Measure what matters:

 1
 2
 3
 4
 5
 6
 7
 8
 9
10
11
12
13
14
15
16
17
18
import time
from contextlib import contextmanager

@contextmanager
def log_duration(operation: str, **context):
    start = time.perf_counter()
    try:
        yield
    finally:
        duration_ms = (time.perf_counter() - start) * 1000
        logger.info(f"{operation}_completed",
            duration_ms=round(duration_ms, 2),
            **context
        )

# Usage
with log_duration("database_query", table="users", query_type="select"):
    results = await db.fetch("SELECT * FROM users WHERE ...")

Output:

1
{"message": "database_query_completed", "duration_ms": 12.34, "table": "users", "query_type": "select"}

Correlation IDs: Tracing Across Services

When requests span multiple services, you need to trace them end-to-end:

 1
 2
 3
 4
 5
 6
 7
 8
 9
10
11
12
13
14
15
# Service A: Generate correlation ID
correlation_id = str(uuid.uuid4())
logger.info("calling_service_b", correlation_id=correlation_id)
response = await http_client.post(
    "http://service-b/api/process",
    headers={"X-Correlation-ID": correlation_id},
    json=payload
)

# Service B: Extract and log correlation ID
@app.middleware("http")
async def correlation_middleware(request, call_next):
    correlation_id = request.headers.get("X-Correlation-ID", str(uuid.uuid4()))
    structlog.contextvars.bind_contextvars(correlation_id=correlation_id)
    return await call_next(request)

Search by correlation_id to see the entire distributed flow.

Log Aggregation

Structured logs shine when aggregated.

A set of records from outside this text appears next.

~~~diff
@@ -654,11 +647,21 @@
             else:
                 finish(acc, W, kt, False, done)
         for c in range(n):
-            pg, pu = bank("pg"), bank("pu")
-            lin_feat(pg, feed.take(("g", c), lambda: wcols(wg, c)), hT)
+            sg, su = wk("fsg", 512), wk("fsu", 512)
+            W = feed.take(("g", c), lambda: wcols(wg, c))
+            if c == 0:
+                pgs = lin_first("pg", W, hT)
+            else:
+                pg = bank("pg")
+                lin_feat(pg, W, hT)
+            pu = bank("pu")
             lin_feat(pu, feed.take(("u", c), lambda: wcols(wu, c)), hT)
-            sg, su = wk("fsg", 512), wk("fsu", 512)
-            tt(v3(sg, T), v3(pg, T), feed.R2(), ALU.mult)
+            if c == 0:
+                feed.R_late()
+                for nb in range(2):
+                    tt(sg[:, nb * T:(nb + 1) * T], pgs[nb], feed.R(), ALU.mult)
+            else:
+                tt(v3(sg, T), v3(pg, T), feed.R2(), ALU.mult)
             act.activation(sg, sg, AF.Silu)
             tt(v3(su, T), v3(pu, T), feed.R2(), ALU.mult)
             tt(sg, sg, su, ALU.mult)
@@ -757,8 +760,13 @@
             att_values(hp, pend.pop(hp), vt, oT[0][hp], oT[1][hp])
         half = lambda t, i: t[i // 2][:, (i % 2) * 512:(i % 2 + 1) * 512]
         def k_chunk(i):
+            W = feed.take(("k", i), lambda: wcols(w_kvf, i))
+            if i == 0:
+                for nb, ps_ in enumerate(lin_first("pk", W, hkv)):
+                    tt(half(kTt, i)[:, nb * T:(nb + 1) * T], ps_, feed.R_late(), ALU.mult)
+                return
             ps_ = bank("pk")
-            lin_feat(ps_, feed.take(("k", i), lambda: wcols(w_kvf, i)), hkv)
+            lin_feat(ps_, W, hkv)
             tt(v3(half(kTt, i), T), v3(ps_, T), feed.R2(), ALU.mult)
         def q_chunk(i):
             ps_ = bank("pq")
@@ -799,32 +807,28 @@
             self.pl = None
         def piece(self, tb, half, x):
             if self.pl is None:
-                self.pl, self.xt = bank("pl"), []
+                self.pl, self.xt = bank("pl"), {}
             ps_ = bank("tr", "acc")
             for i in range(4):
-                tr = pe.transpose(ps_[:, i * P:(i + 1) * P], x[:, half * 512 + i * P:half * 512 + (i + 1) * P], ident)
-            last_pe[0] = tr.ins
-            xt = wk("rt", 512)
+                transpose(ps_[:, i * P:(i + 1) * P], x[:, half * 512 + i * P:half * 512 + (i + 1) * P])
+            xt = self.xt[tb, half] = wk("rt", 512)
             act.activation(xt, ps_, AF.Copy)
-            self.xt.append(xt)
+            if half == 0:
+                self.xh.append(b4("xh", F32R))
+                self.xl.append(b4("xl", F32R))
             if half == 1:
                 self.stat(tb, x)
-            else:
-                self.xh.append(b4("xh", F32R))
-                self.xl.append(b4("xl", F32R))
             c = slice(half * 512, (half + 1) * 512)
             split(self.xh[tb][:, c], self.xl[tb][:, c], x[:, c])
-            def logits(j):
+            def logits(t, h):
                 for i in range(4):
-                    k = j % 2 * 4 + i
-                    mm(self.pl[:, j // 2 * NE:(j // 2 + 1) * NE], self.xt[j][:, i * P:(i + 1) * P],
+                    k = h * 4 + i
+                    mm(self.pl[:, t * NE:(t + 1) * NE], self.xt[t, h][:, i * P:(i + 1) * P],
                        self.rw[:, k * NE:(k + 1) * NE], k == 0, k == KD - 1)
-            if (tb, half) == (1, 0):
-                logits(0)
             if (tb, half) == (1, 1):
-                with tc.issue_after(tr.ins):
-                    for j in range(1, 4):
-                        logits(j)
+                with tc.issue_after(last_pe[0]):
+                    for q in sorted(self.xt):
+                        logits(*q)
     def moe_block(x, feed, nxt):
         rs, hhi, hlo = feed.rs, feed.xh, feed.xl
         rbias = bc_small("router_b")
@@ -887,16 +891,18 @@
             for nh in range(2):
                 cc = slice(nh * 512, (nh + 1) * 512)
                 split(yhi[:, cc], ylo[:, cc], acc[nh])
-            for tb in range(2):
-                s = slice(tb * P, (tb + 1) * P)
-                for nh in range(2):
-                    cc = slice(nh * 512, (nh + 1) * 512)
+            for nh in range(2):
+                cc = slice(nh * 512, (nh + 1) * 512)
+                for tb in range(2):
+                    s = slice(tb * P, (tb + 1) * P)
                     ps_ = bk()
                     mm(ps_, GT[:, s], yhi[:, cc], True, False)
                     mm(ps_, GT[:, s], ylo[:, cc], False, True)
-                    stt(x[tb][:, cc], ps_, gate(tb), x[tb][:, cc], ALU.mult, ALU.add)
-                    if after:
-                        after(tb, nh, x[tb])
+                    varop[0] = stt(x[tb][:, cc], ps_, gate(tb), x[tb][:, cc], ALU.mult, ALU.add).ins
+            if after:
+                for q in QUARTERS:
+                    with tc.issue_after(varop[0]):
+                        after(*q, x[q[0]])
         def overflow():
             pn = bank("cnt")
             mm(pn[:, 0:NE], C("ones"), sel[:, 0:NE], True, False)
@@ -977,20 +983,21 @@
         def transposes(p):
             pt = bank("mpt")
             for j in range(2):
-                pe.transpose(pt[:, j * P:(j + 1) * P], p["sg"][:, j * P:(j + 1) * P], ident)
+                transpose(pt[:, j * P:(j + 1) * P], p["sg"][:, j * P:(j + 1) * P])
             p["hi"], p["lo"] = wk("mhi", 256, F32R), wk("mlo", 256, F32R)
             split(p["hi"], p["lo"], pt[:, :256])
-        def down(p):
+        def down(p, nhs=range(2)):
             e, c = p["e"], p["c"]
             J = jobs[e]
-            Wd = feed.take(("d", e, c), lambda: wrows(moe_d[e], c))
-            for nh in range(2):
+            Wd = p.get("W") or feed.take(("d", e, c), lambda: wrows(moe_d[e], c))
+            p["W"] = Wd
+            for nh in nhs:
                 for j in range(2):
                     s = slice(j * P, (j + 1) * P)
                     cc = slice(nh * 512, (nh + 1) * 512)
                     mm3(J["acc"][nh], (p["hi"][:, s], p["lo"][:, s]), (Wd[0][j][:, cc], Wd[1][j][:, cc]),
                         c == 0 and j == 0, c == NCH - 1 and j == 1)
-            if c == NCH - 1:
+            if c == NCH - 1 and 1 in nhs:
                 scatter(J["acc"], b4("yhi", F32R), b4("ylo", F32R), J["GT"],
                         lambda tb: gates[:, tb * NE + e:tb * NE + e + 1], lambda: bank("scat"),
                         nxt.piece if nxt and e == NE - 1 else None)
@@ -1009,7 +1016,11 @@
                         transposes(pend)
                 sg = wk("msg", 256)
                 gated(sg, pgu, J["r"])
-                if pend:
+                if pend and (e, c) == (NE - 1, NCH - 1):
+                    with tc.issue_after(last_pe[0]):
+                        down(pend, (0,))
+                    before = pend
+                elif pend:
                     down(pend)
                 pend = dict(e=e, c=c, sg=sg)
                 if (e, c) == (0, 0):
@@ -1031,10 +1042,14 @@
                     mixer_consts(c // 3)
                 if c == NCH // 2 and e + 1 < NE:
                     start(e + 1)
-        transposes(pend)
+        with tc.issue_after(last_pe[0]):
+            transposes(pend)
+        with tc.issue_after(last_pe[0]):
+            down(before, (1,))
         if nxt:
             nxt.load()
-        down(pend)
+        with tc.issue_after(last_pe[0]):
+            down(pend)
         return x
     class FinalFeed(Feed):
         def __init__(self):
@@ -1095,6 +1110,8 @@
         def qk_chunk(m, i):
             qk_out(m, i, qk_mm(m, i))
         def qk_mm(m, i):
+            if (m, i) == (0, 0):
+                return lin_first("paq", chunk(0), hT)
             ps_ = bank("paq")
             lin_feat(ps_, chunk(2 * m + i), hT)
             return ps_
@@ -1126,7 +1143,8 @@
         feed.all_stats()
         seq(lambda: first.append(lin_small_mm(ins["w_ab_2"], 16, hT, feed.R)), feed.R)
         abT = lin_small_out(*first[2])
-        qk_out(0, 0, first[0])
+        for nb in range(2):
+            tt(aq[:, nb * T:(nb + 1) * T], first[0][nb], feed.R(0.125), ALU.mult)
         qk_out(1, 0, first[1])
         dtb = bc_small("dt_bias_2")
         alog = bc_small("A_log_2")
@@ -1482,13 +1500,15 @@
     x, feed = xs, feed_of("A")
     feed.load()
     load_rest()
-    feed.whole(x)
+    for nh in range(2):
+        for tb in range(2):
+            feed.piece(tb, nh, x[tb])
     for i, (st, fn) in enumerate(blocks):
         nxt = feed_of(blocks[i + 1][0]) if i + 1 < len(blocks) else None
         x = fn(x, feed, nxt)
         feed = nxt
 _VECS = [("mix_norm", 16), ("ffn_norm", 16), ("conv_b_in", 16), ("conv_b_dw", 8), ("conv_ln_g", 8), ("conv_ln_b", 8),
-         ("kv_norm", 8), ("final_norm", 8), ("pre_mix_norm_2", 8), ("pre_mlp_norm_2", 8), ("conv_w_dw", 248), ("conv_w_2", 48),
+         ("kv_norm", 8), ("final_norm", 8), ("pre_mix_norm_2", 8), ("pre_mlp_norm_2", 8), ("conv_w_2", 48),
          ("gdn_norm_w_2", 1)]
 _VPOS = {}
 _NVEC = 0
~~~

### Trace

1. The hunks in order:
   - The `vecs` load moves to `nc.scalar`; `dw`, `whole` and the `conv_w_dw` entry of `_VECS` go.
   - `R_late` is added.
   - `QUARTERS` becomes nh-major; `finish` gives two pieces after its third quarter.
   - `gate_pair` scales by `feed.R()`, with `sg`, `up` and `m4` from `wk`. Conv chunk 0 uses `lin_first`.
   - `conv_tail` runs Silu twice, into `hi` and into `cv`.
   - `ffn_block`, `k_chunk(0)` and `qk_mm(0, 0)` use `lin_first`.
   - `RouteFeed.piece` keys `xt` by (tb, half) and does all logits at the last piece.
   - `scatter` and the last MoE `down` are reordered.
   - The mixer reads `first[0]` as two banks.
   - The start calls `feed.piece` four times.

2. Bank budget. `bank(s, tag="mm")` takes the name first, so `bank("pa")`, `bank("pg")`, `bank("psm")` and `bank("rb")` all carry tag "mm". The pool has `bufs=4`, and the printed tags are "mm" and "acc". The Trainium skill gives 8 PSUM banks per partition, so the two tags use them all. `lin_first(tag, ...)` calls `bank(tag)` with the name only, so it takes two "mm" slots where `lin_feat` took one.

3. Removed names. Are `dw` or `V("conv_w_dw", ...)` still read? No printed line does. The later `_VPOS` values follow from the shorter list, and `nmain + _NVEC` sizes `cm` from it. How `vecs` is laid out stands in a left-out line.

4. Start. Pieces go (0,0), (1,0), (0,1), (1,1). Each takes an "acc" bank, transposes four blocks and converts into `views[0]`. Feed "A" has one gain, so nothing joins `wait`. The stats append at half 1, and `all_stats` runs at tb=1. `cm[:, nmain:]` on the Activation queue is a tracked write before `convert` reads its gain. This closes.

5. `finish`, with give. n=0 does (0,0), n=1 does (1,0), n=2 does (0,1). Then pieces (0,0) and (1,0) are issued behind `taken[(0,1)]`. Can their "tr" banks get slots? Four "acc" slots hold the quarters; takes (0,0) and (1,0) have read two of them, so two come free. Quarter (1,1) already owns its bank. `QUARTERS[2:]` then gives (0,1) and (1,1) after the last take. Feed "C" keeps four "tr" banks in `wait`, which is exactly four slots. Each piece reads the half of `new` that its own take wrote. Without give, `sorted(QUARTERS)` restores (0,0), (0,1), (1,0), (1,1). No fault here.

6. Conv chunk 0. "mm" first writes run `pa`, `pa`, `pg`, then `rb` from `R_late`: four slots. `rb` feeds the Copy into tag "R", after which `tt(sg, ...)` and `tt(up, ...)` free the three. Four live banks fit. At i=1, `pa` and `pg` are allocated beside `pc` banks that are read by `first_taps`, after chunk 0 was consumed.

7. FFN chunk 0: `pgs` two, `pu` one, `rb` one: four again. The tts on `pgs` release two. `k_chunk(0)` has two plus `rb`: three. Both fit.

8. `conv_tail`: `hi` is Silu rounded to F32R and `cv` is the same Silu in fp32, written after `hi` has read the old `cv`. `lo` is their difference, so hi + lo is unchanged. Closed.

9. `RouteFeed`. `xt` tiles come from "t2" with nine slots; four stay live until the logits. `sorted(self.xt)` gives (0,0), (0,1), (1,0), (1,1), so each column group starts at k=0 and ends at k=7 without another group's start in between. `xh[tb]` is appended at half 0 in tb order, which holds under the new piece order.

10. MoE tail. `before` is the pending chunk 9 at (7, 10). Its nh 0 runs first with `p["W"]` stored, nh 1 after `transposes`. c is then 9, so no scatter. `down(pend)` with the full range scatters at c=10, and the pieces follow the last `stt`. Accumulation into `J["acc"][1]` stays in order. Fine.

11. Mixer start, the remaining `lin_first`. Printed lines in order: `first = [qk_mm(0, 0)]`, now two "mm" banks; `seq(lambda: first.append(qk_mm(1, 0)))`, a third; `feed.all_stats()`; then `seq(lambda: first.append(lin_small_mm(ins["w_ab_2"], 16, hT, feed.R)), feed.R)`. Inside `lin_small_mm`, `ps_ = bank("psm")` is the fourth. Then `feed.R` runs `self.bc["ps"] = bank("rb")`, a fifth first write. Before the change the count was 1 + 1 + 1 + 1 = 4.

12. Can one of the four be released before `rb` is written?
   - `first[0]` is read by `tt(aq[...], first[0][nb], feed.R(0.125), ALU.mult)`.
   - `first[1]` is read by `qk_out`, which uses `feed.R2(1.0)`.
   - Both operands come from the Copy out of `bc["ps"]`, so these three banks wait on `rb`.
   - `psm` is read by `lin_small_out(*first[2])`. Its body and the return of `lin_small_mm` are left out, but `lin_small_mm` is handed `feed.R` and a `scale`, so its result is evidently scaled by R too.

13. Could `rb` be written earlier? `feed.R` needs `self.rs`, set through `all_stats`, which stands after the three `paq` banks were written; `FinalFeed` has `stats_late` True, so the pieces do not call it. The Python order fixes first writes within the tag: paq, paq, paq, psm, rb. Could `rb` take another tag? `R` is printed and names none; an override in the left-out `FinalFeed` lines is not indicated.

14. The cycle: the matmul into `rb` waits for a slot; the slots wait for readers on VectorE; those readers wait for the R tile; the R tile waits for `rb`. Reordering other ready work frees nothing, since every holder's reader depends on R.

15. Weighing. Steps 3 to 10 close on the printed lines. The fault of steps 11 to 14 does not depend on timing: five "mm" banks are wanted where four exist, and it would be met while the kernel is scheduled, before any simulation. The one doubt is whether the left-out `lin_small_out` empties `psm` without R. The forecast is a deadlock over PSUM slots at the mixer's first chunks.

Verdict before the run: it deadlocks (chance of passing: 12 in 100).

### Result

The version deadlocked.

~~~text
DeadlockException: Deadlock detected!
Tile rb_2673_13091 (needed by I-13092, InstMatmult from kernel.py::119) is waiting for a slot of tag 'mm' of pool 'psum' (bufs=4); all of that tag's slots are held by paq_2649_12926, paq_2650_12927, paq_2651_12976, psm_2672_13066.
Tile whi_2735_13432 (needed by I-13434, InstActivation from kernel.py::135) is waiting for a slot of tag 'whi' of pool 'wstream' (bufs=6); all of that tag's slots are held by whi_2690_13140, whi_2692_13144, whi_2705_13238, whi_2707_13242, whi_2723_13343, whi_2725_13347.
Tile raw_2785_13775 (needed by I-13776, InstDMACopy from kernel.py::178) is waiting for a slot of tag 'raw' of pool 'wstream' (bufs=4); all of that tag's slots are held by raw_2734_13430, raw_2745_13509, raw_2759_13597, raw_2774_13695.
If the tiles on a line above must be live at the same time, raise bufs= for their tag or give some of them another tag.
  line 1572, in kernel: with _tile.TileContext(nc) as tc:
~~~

Common stacks:

ELK (Elasticsearch, Logstash, Kibana):

1
2
3
4
5
6
7
8
9
# Filebeat config
filebeat.inputs:
  - type: log
    paths: ["/var/log/app/*.log"]
    json.keys_under_root: true
    json.add_error_key: true

output.elasticsearch:
  hosts: ["elasticsearch:9200"]

Loki + Grafana:

 1
 2
 3
 4
 5
 6
 7
 8
 9
10
11
12
13
# Promtail config
scrape_configs:
  - job_name: app
    static_configs:
      - targets: [localhost]
        labels:
          job: myapp
          __path__: /var/log/app/*.log
    pipeline_stages:
      - json:
          expressions:
            level: level
            message: message

CloudWatch (AWS):

1
2
3
4
5
6
7
import watchtower

handler = watchtower.CloudWatchLogHandler(
    log_group="myapp",
    stream_name="production",
)
logging.getLogger().addHandler(handler)

Alerting on Logs

Structured logs enable precise alerts:

 1
 2
 3
 4
 5
 6
 7
 8
 9
10
# Example: Alert on high error rate
- alert: HighErrorRate
  expr: |
    sum(rate(log_messages_total{level="error"}[5m])) 
    / sum(rate(log_messages_total[5m])) > 0.01
  for: 5m
  labels:
    severity: warning
  annotations:
    summary: "Error rate above 1%"

Or search-based alerts in your log aggregator:

  • “Alert when level:error AND service:payments exceeds 10/minute”
  • “Alert when duration_ms > 5000 AND endpoint:/api/checkout

The Checklist

Before shipping:

  • Logs are structured (JSON, not strings)
  • Request IDs included in all logs
  • Log levels used appropriately
  • Sensitive data masked or excluded
  • Errors include full context
  • Duration logged for slow operations
  • Correlation IDs for distributed tracing
  • Aggregation configured
  • Alerts defined for critical conditions

Structured logging is infrastructure that pays off every time something breaks. Invest the time upfront, and debugging becomes searching instead of guessing.